INSTRUCTIONS TO FOLLOW:
The records are to be copied in their entirety, exactly as given.

EXCERPTED DATA:
+-------+
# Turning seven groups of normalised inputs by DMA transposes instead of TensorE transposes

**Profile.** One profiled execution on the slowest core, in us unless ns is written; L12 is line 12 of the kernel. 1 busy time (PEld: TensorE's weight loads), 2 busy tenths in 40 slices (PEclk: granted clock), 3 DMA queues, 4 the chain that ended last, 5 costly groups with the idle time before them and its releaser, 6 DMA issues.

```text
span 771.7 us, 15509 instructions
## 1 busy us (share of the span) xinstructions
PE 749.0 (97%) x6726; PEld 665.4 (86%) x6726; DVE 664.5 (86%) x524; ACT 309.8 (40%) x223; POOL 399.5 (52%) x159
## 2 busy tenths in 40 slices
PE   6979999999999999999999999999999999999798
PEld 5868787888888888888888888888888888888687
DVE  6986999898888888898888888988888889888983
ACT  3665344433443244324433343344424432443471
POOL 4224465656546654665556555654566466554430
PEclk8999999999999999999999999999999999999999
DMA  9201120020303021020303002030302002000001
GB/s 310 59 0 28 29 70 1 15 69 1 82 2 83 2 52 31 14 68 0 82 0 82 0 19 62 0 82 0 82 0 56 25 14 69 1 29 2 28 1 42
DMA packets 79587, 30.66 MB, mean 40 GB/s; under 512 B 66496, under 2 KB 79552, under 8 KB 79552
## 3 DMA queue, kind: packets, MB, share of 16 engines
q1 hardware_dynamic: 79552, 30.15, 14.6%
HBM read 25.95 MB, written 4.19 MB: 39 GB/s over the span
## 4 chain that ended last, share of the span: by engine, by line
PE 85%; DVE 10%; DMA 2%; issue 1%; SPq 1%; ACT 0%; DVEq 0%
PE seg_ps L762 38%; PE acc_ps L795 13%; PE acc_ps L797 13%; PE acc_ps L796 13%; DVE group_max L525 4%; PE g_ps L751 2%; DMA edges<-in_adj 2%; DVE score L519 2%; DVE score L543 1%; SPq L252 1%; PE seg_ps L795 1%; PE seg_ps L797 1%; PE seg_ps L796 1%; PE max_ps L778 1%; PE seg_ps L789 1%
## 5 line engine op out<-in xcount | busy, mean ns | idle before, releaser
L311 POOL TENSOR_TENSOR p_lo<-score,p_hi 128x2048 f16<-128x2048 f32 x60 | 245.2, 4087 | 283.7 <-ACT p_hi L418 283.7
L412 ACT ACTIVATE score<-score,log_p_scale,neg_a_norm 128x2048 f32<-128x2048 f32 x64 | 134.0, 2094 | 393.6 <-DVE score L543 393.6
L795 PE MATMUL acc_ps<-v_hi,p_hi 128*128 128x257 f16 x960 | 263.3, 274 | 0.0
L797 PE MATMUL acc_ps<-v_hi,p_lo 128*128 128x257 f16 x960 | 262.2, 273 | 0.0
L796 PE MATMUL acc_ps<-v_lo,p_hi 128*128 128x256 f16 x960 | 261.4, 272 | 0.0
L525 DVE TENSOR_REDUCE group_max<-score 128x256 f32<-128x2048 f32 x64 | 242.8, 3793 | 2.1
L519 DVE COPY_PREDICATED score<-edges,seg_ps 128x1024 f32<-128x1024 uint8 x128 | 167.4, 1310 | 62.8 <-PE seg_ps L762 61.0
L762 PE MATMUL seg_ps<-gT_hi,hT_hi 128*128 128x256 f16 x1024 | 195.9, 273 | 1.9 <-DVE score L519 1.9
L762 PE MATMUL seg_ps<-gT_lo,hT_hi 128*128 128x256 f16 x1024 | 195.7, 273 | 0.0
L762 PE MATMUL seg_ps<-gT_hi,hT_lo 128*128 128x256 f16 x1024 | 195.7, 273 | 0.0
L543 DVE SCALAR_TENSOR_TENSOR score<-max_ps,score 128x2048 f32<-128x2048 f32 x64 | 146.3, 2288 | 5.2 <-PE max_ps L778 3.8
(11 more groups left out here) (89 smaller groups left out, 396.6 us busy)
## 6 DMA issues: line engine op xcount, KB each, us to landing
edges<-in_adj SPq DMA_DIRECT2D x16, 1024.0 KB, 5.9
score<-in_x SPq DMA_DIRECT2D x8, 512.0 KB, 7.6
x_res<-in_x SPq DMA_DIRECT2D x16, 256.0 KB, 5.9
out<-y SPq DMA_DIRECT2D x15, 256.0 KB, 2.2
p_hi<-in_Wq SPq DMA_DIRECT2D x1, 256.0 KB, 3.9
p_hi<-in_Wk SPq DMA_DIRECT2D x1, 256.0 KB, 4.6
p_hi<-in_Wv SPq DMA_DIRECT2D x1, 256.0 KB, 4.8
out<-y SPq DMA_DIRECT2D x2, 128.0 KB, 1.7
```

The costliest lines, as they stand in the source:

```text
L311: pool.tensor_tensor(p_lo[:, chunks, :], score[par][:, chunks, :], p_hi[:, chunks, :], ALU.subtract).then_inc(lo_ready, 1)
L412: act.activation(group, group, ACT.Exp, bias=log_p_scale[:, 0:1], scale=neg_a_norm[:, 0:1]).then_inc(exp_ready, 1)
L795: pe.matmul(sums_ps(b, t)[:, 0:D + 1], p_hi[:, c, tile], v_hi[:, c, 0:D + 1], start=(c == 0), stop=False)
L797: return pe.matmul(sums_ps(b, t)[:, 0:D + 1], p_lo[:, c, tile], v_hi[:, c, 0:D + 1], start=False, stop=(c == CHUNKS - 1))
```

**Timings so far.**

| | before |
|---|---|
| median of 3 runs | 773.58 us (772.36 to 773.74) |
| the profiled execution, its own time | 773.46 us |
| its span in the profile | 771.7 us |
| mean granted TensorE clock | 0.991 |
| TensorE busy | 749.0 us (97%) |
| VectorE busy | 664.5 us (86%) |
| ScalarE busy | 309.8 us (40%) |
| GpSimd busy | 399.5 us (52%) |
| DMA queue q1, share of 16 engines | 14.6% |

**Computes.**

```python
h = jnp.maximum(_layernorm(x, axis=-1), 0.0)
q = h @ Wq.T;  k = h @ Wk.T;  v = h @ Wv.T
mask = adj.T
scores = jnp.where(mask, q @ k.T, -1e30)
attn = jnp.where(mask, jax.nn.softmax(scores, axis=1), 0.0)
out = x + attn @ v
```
+-------+
SOLUTION TO THIS EXERCISE:
# Turning seven groups of normalised inputs by DMA transposes instead of TensorE transposes

**Profile.** One profiled execution on the slowest core, in us unless ns is written; L12 is line 12 of the kernel. 1 busy time (PEld: TensorE's weight loads), 2 busy tenths in 40 slices (PEclk: granted clock), 3 DMA queues, 4 the chain that ended last, 5 costly groups with the idle time before them and its releaser, 6 DMA issues.

```text
span 771.7 us, 15509 instructions
## 1 busy us (share of the span) xinstructions
PE 749.0 (97%) x6726; PEld 665.4 (86%) x6726; DVE 664.5 (86%) x524; ACT 309.8 (40%) x223; POOL 399.5 (52%) x159
## 2 busy tenths in 40 slices
PE   6979999999999999999999999999999999999798
PEld 5868787888888888888888888888888888888687
DVE  6986999898888888898888888988888889888983
ACT  3665344433443244324433343344424432443471
POOL 4224465656546654665556555654566466554430
PEclk8999999999999999999999999999999999999999
DMA  9201120020303021020303002030302002000001
GB/s 310 59 0 28 29 70 1 15 69 1 82 2 83 2 52 31 14 68 0 82 0 82 0 19 62 0 82 0 82 0 56 25 14 69 1 29 2 28 1 42
DMA packets 79587, 30.66 MB, mean 40 GB/s; under 512 B 66496, under 2 KB 79552, under 8 KB 79552
## 3 DMA queue, kind: packets, MB, share of 16 engines
q1 hardware_dynamic: 79552, 30.15, 14.6%
HBM read 25.95 MB, written 4.19 MB: 39 GB/s over the span
## 4 chain that ended last, share of the span: by engine, by line
PE 85%; DVE 10%; DMA 2%; issue 1%; SPq 1%; ACT 0%; DVEq 0%
PE seg_ps L762 38%; PE acc_ps L795 13%; PE acc_ps L797 13%; PE acc_ps L796 13%; DVE group_max L525 4%; PE g_ps L751 2%; DMA edges<-in_adj 2%; DVE score L519 2%; DVE score L543 1%; SPq L252 1%; PE seg_ps L795 1%; PE seg_ps L797 1%; PE seg_ps L796 1%; PE max_ps L778 1%; PE seg_ps L789 1%
## 5 line engine op out<-in xcount | busy, mean ns | idle before, releaser
L311 POOL TENSOR_TENSOR p_lo<-score,p_hi 128x2048 f16<-128x2048 f32 x60 | 245.2, 4087 | 283.7 <-ACT p_hi L418 283.7
L412 ACT ACTIVATE score<-score,log_p_scale,neg_a_norm 128x2048 f32<-128x2048 f32 x64 | 134.0, 2094 | 393.6 <-DVE score L543 393.6
L795 PE MATMUL acc_ps<-v_hi,p_hi 128*128 128x257 f16 x960 | 263.3, 274 | 0.0
L797 PE MATMUL acc_ps<-v_hi,p_lo 128*128 128x257 f16 x960 | 262.2, 273 | 0.0
L796 PE MATMUL acc_ps<-v_lo,p_hi 128*128 128x256 f16 x960 | 261.4, 272 | 0.0
L525 DVE TENSOR_REDUCE group_max<-score 128x256 f32<-128x2048 f32 x64 | 242.8, 3793 | 2.1
L519 DVE COPY_PREDICATED score<-edges,seg_ps 128x1024 f32<-128x1024 uint8 x128 | 167.4, 1310 | 62.8 <-PE seg_ps L762 61.0
L762 PE MATMUL seg_ps<-gT_hi,hT_hi 128*128 128x256 f16 x1024 | 195.9, 273 | 1.9 <-DVE score L519 1.9
L762 PE MATMUL seg_ps<-gT_lo,hT_hi 128*128 128x256 f16 x1024 | 195.7, 273 | 0.0
L762 PE MATMUL seg_ps<-gT_hi,hT_lo 128*128 128x256 f16 x1024 | 195.7, 273 | 0.0
L543 DVE SCALAR_TENSOR_TENSOR score<-max_ps,score 128x2048 f32<-128x2048 f32 x64 | 146.3, 2288 | 5.2 <-PE max_ps L778 3.8
(11 more groups left out here) (89 smaller groups left out, 396.6 us busy)
## 6 DMA issues: line engine op xcount, KB each, us to landing
edges<-in_adj SPq DMA_DIRECT2D x16, 1024.0 KB, 5.9
score<-in_x SPq DMA_DIRECT2D x8, 512.0 KB, 7.6
x_res<-in_x SPq DMA_DIRECT2D x16, 256.0 KB, 5.9
out<-y SPq DMA_DIRECT2D x15, 256.0 KB, 2.2
p_hi<-in_Wq SPq DMA_DIRECT2D x1, 256.0 KB, 3.9
p_hi<-in_Wk SPq DMA_DIRECT2D x1, 256.0 KB, 4.6
p_hi<-in_Wv SPq DMA_DIRECT2D x1, 256.0 KB, 4.8
out<-y SPq DMA_DIRECT2D x2, 128.0 KB, 1.7
```

The costliest lines, as they stand in the source:

```text
L311: pool.tensor_tensor(p_lo[:, chunks, :], score[par][:, chunks, :], p_hi[:, chunks, :], ALU.subtract).then_inc(lo_ready, 1)
L412: act.activation(group, group, ACT.Exp, bias=log_p_scale[:, 0:1], scale=neg_a_norm[:, 0:1]).then_inc(exp_ready, 1)
L795: pe.matmul(sums_ps(b, t)[:, 0:D + 1], p_hi[:, c, tile], v_hi[:, c, 0:D + 1], start=(c == 0), stop=False)
L797: return pe.matmul(sums_ps(b, t)[:, 0:D + 1], p_lo[:, c, tile], v_hi[:, c, 0:D + 1], start=False, stop=(c == CHUNKS - 1))
```

**Timings so far.**

| | before |
|---|---|
| median of 3 runs | 773.58 us (772.36 to 773.74) |
| the profiled execution, its own time | 773.46 us |
| its span in the profile | 771.7 us |
| mean granted TensorE clock | 0.991 |
| TensorE busy | 749.0 us (97%) |
| VectorE busy | 664.5 us (86%) |
| ScalarE busy | 309.8 us (40%) |
| GpSimd busy | 399.5 us (52%) |
| DMA queue q1, share of 16 engines | 14.6% |

**Computes.**

```python
h = jnp.maximum(_layernorm(x, axis=-1), 0.0)
q = h @ Wq.T;  k = h @ Wk.T;  v = h @ Wv.T
mask = adj.T
scores = jnp.where(mask, q @ k.T, -1e30)
attn = jnp.where(mask, jax.nn.softmax(scores, axis=1), 0.0)
out = x + attn @ v
```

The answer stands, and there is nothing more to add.